Nato Secretary General Jens Stoltenberg said he will chair a meeting on Thursday of an emergency co-ordination panel with Ukraine on the "outrageous destruction" of the dam.
The dam supplied water to the Zaporizhzhia nuclear plant and Crimea, which was annexed by Russia in 2014.
The United Nations nuclear chief Rafael Grossi said on Thursday that the watchdog intends to rotate inspectors at the Russian-held Zaporizhzhia nuclear plant next week, but that plans must be agreed with Russian and Ukrainian authorities, Russian state-owned news agency RIA reported.
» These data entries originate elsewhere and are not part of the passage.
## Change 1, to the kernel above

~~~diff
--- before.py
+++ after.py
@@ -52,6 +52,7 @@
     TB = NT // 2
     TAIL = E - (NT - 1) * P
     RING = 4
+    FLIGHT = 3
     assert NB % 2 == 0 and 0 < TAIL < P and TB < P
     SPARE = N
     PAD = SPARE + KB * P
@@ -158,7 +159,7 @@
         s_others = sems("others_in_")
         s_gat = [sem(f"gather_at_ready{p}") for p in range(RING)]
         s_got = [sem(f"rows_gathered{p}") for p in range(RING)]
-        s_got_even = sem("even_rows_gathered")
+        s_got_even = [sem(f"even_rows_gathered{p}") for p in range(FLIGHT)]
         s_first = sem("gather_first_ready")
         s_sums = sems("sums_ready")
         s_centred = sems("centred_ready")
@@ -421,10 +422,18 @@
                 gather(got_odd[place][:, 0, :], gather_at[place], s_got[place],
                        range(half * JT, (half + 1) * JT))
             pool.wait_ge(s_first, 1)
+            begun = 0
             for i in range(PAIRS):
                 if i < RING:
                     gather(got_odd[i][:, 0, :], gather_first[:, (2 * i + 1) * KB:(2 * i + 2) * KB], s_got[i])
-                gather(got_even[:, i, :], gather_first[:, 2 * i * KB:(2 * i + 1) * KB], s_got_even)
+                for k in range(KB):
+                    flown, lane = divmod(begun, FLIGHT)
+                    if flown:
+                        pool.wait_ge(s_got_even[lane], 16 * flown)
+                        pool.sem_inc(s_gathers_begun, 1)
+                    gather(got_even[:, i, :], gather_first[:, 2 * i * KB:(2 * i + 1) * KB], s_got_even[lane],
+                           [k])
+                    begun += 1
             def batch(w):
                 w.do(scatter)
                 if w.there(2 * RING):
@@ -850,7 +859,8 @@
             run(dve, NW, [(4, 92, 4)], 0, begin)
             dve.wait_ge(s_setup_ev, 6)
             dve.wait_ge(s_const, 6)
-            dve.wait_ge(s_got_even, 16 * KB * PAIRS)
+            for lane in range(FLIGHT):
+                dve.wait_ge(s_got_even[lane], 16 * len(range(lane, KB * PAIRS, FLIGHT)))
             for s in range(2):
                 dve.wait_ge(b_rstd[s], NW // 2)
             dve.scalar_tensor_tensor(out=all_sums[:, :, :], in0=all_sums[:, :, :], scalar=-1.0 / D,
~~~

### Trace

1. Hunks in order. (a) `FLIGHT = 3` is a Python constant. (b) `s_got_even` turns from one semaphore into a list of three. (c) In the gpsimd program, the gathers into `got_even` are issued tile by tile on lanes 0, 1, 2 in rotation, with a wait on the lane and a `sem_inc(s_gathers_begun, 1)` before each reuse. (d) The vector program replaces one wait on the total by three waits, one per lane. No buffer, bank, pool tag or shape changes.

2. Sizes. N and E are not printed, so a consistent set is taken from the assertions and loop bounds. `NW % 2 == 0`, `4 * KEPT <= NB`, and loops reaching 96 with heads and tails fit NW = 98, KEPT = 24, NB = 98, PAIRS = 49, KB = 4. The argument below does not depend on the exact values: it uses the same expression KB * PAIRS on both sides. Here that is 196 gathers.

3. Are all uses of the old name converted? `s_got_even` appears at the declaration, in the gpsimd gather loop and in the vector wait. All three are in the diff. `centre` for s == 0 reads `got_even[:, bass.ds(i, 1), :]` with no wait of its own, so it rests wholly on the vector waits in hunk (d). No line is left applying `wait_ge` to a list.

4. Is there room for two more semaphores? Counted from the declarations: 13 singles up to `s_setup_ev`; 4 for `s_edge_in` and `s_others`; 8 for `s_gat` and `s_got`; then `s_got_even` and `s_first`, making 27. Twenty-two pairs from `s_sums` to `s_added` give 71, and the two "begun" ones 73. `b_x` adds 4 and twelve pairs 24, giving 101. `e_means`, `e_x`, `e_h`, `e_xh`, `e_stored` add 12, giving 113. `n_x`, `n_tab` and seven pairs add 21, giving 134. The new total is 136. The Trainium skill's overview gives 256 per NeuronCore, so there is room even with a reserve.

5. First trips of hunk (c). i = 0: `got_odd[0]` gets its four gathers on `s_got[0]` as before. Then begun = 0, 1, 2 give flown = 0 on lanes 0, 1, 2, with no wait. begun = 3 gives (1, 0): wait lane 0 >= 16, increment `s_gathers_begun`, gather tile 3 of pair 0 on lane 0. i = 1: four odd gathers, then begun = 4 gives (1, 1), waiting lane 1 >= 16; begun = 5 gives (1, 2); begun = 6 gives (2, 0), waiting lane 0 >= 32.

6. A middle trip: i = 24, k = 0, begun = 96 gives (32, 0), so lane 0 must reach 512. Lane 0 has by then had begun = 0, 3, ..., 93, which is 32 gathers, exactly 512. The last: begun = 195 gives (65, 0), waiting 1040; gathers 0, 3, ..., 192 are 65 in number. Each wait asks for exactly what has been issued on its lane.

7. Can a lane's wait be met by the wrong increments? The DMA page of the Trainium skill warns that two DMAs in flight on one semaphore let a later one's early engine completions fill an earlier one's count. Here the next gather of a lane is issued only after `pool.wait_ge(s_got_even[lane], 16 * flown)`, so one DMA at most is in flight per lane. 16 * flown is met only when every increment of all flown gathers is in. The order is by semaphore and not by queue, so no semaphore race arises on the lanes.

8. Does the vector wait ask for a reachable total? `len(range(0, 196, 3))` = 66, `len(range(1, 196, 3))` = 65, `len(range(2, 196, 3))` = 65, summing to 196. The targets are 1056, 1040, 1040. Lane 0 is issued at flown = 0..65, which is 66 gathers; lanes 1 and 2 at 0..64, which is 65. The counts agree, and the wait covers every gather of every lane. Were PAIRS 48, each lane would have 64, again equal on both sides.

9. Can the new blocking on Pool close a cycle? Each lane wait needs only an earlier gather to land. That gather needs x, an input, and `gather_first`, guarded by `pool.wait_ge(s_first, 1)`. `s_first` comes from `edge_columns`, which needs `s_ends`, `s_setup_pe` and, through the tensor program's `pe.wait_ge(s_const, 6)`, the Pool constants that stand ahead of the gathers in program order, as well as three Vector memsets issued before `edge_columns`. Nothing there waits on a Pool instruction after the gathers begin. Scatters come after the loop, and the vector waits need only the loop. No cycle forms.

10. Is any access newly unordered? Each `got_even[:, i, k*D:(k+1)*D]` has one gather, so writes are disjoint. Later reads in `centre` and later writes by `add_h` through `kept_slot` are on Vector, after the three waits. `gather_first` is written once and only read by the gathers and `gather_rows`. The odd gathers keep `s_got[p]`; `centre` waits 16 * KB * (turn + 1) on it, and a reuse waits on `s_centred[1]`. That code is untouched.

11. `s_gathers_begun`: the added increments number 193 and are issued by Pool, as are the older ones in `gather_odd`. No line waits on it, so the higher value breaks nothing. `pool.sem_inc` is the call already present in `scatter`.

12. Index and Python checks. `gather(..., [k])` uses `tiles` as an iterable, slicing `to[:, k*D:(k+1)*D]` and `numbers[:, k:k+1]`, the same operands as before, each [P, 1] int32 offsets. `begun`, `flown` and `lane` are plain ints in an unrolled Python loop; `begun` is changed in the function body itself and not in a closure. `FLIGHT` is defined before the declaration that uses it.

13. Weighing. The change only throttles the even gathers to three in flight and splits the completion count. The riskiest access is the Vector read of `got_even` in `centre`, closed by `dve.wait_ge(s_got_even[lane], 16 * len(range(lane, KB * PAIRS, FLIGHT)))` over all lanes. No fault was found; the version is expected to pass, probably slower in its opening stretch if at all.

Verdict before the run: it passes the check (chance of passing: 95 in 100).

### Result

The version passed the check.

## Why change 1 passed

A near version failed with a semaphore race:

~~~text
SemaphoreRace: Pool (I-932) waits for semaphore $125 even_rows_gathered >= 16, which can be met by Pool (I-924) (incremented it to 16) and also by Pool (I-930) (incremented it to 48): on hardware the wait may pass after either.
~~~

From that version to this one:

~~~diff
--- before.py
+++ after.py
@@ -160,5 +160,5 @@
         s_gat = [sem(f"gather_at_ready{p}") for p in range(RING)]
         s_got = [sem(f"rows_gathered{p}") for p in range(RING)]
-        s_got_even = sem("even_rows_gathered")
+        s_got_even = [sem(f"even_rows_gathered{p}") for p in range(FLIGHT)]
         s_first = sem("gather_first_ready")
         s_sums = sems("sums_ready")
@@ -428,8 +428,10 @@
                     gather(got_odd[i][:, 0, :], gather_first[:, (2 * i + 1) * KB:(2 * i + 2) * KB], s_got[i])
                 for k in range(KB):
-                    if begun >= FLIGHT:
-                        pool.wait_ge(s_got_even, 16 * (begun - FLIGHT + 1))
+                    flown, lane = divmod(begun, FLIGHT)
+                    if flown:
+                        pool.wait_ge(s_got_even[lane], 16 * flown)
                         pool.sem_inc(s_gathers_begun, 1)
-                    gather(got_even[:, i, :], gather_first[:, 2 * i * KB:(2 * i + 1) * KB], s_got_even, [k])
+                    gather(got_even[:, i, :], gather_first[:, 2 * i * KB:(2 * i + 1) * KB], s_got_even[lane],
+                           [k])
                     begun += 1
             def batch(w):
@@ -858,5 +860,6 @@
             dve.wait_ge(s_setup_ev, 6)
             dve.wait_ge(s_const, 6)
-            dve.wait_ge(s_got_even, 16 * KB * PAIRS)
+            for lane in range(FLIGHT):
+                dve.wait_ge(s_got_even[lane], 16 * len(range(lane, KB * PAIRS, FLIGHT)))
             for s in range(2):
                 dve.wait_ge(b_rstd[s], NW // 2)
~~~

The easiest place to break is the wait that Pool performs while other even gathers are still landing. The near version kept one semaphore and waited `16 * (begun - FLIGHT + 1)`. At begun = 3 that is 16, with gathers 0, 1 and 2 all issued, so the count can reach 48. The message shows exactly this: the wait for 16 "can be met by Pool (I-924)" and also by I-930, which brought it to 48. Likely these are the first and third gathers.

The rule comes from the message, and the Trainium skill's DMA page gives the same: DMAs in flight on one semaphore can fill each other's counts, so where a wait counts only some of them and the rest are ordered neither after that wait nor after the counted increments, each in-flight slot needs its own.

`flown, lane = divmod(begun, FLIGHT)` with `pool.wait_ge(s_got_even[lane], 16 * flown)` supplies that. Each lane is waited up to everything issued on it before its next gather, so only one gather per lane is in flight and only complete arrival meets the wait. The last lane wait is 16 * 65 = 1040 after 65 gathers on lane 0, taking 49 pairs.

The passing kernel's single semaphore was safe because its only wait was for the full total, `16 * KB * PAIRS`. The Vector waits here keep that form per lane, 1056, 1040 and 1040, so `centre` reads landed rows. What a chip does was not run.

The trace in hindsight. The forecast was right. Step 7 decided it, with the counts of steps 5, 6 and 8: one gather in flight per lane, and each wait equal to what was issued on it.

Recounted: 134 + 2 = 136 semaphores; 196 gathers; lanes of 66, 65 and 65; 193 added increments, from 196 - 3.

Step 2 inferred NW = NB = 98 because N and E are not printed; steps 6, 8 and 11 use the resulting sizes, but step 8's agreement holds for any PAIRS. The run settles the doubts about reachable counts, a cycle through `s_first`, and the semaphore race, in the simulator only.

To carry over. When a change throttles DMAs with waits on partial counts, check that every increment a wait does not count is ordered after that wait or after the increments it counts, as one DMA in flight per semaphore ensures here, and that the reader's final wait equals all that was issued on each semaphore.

Ukraine has been rapidly integrating combat jets sent from Eastern Europe to provide secure air power before launching a major counter-offensive, according to military sources.
Kyiv’s armoured brigades are now probing for a weakness in the Russian front line before striking, potentially next week, analysts said.
The latest satellite imagery and geolocated intelligence suggests Ukraine’s main incursions are occurring south of Donetsk and around the besieged town of Bakhmut.